More than most concepts, ‘race’ and its concomitant outcomes like racism, racialization and racial profiling have been subjects of intense debate by the academia and laity. Amid widespread issues of marginalization and inequality, it is easy to dismiss the ties that bind some members of the various groups—dominant or dominated—together. One of these is interracial intimacy like common-law heterosexual unions and marriages. Why do some individuals in spite of the ‘one drop of blood’ rule, widespread stereotypes, social (mis)construction of the Other, potential loss of privilege and historically entrenched and societally enforced boundaries cross the colour line when it comes to love and/or marriage? How do interracial couples negotiate their way in public spaces and raise biracial kids? What influence does their relationship have on their worldview and identities? How does society encompassing significant others like family, friends, neighbours, and the sea of unknown faces they encounter daily relate with them? How do interracial couples assess the representation of interracial unions on Canadian television? These are the questions this study attempted to explore through in-depth interviews conducted with five interracial couples in Canada between February and March, 2008.

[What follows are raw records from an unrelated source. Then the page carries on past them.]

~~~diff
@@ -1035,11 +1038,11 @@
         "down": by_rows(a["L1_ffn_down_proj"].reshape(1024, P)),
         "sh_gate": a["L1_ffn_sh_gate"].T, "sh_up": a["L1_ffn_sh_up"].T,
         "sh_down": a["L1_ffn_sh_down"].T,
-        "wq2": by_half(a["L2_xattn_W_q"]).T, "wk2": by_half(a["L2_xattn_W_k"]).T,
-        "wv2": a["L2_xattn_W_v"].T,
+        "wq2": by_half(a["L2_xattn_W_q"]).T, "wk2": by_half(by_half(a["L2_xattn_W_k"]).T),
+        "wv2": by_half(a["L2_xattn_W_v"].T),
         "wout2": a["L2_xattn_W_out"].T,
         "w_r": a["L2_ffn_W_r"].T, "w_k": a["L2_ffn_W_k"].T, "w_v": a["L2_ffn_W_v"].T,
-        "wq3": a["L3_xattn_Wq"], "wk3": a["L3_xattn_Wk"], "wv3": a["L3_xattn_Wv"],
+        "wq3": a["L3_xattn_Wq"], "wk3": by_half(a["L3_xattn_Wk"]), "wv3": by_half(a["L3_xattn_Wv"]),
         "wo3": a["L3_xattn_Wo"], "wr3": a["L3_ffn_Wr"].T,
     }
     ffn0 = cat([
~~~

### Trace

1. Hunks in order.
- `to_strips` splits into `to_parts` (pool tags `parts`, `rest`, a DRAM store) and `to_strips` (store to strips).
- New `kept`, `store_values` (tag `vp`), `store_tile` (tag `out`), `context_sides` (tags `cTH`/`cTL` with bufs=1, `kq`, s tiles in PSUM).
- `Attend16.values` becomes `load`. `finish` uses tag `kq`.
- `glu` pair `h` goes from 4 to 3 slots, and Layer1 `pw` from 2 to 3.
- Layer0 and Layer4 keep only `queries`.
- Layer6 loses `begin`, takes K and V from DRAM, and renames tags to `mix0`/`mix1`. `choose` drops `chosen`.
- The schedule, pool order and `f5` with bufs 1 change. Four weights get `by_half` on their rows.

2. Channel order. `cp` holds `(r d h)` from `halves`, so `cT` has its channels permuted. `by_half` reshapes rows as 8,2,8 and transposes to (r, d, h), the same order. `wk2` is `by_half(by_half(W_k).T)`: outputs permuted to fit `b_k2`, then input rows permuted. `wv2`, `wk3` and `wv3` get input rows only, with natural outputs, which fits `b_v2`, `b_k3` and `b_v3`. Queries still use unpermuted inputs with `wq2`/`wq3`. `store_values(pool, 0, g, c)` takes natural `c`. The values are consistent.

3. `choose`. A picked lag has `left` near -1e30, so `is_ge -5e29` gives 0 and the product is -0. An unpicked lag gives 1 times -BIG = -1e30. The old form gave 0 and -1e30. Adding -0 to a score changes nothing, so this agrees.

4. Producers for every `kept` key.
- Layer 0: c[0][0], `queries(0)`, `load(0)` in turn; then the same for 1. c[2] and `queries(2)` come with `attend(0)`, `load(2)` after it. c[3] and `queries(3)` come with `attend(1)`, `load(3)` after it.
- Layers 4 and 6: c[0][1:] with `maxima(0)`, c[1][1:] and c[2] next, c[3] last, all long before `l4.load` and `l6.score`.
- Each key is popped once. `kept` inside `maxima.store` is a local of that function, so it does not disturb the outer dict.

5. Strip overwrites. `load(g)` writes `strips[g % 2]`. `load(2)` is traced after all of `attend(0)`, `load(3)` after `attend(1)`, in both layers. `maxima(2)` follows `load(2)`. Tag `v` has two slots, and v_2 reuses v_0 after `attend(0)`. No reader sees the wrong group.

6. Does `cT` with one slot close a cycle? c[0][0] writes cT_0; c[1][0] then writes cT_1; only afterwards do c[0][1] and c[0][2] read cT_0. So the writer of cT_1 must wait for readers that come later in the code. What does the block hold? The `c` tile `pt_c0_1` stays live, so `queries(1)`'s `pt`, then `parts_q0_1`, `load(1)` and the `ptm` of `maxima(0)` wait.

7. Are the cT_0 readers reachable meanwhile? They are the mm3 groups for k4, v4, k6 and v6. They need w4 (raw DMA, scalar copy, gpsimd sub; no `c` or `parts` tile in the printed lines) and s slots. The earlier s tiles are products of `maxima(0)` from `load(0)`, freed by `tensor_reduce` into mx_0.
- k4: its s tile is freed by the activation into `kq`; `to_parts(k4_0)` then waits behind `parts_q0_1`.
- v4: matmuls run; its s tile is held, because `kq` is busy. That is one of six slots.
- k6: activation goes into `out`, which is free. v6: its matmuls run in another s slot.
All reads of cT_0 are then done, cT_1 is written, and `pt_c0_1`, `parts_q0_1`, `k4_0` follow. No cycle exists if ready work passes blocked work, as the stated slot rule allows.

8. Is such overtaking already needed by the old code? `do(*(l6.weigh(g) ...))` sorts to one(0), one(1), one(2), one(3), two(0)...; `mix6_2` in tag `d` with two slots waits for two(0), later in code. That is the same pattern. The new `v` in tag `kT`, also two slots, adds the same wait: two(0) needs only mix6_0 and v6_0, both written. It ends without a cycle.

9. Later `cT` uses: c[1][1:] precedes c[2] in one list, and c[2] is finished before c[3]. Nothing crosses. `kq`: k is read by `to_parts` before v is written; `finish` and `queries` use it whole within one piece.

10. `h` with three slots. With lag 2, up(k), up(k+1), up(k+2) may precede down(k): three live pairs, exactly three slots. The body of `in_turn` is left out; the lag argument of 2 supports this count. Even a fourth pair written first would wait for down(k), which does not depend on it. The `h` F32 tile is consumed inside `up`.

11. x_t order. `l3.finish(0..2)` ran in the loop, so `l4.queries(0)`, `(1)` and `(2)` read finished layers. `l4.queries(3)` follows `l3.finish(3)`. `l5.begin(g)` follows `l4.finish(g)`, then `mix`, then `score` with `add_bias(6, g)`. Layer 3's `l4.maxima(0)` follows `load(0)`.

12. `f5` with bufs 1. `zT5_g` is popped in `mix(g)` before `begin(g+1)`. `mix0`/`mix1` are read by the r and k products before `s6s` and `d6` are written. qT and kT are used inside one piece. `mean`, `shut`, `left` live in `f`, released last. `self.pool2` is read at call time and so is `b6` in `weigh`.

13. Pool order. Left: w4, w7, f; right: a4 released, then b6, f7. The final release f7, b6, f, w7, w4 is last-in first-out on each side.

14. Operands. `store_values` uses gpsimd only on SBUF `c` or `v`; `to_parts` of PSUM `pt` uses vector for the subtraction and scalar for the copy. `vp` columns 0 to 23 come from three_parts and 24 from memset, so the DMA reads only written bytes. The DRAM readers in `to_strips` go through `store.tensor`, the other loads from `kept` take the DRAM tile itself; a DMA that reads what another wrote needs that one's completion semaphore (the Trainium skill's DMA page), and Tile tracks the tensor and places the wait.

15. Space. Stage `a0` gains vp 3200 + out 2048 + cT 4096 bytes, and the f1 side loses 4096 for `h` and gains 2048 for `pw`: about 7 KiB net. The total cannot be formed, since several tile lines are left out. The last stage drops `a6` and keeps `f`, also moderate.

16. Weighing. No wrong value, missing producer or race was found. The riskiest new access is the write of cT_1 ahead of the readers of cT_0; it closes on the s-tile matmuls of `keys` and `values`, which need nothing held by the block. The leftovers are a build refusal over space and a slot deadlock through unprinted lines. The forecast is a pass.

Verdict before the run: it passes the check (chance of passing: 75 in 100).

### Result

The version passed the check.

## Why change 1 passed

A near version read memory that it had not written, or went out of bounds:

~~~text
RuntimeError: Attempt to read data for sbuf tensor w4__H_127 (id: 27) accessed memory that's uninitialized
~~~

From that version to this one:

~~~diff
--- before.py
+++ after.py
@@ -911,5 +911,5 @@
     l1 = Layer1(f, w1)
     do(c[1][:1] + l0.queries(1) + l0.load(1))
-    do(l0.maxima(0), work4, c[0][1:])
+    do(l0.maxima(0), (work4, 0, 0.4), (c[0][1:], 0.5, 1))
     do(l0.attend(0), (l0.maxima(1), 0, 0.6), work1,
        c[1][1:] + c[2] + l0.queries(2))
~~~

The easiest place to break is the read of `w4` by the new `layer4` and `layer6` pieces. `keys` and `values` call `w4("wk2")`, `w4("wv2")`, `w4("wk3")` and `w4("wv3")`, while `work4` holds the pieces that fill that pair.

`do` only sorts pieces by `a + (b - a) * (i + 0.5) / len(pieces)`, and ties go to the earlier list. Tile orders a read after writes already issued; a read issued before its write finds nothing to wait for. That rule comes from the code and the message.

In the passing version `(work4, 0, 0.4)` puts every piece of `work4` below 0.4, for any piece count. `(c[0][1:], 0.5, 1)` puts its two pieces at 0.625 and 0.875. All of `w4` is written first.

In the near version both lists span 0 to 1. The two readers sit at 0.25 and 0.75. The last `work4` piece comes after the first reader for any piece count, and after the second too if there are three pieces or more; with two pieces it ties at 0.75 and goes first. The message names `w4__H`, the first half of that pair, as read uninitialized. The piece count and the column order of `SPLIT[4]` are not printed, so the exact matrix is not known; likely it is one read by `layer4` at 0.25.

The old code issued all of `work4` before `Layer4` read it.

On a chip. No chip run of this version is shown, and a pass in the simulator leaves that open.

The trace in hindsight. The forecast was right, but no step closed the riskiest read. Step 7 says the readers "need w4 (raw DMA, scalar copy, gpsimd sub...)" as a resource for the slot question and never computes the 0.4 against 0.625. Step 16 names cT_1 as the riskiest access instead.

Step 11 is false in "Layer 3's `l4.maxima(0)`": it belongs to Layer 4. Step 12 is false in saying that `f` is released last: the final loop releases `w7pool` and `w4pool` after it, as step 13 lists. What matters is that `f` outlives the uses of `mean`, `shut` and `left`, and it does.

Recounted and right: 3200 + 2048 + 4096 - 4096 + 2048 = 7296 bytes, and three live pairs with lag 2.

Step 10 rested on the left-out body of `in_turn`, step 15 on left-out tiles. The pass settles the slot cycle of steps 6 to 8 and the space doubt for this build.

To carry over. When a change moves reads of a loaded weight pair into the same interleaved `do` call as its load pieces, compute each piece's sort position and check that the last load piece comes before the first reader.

Integration and Social Construction of Interracial Unions

Most studies done on interracial unions are American or British in origin, even though Canada, compared to the United States, has a higher proportion of interracial couples (Milan and Hamm, 2004). There are, however, some Canadian studies on the unease over mixed race offspring from heterosexual relations between First Nations’ women and White men in British Colombia by Mawani (2002) and the experiences of White women involved with Black men by Deliovsky (2002). From issues such as the media representations of interracial relationships as aberration, events and/or spectacles Perry and Sutton, 2006) to the contestedness of the identity of children of interracial ouples (Barn and Harman, 2006), to why young, upwardly mobile and career-driven lack men ostensibly prefer White women regardless of class (Craig-Henderson, 2006) to short (melo-dramatic) autobiographical accounts of interracially-involved young eople (Alderman, 2007) to the making of ‘multiracials’ and the problematic of the intersticial space of mixedness (DaCosta, 2007), to the ironic and paradoxical contradiction of ‘talking Black, sleeping White’ among some activists in post-bellum United States (Romano, 2003); interracial relationships have come to stay as evidenced in the ‘proliferation’ of those called a myriad of names like ‘coloured’, ‘mulattoes,’ ‘halfcaste’ and ‘mixed race’ (Barn and Harman, 2006: 1314) but are still largely seen as problematic. There is an urgent need to fill the intriguing lacuna in the Canadian literature on the experiences of interracial couples…

…Data Analysis—Interviews

In this section, findings from the interviews with all five couples are presented under thematic issues. These include reaction of subjects’ families to their choice of spouses, experiences in public spaces, shifts in identities and changes in the worldview of subjects, concerns about the identities of their biracial children, experiences in public spaces and media representation. The results show how divergent subjects’ experiences were when they introduced their partners to their families, how they began to learn, adopt and adapt to otherwise ‘alien’ cultures, and what impact these have had on their identities. The results indicate that except in one case, minority families are generally reluctant to accept their children’s White partners. Subjects also opine that the medium of television and movies seldom cast couples that look like them preferring to depict more ‘conventional’ couples…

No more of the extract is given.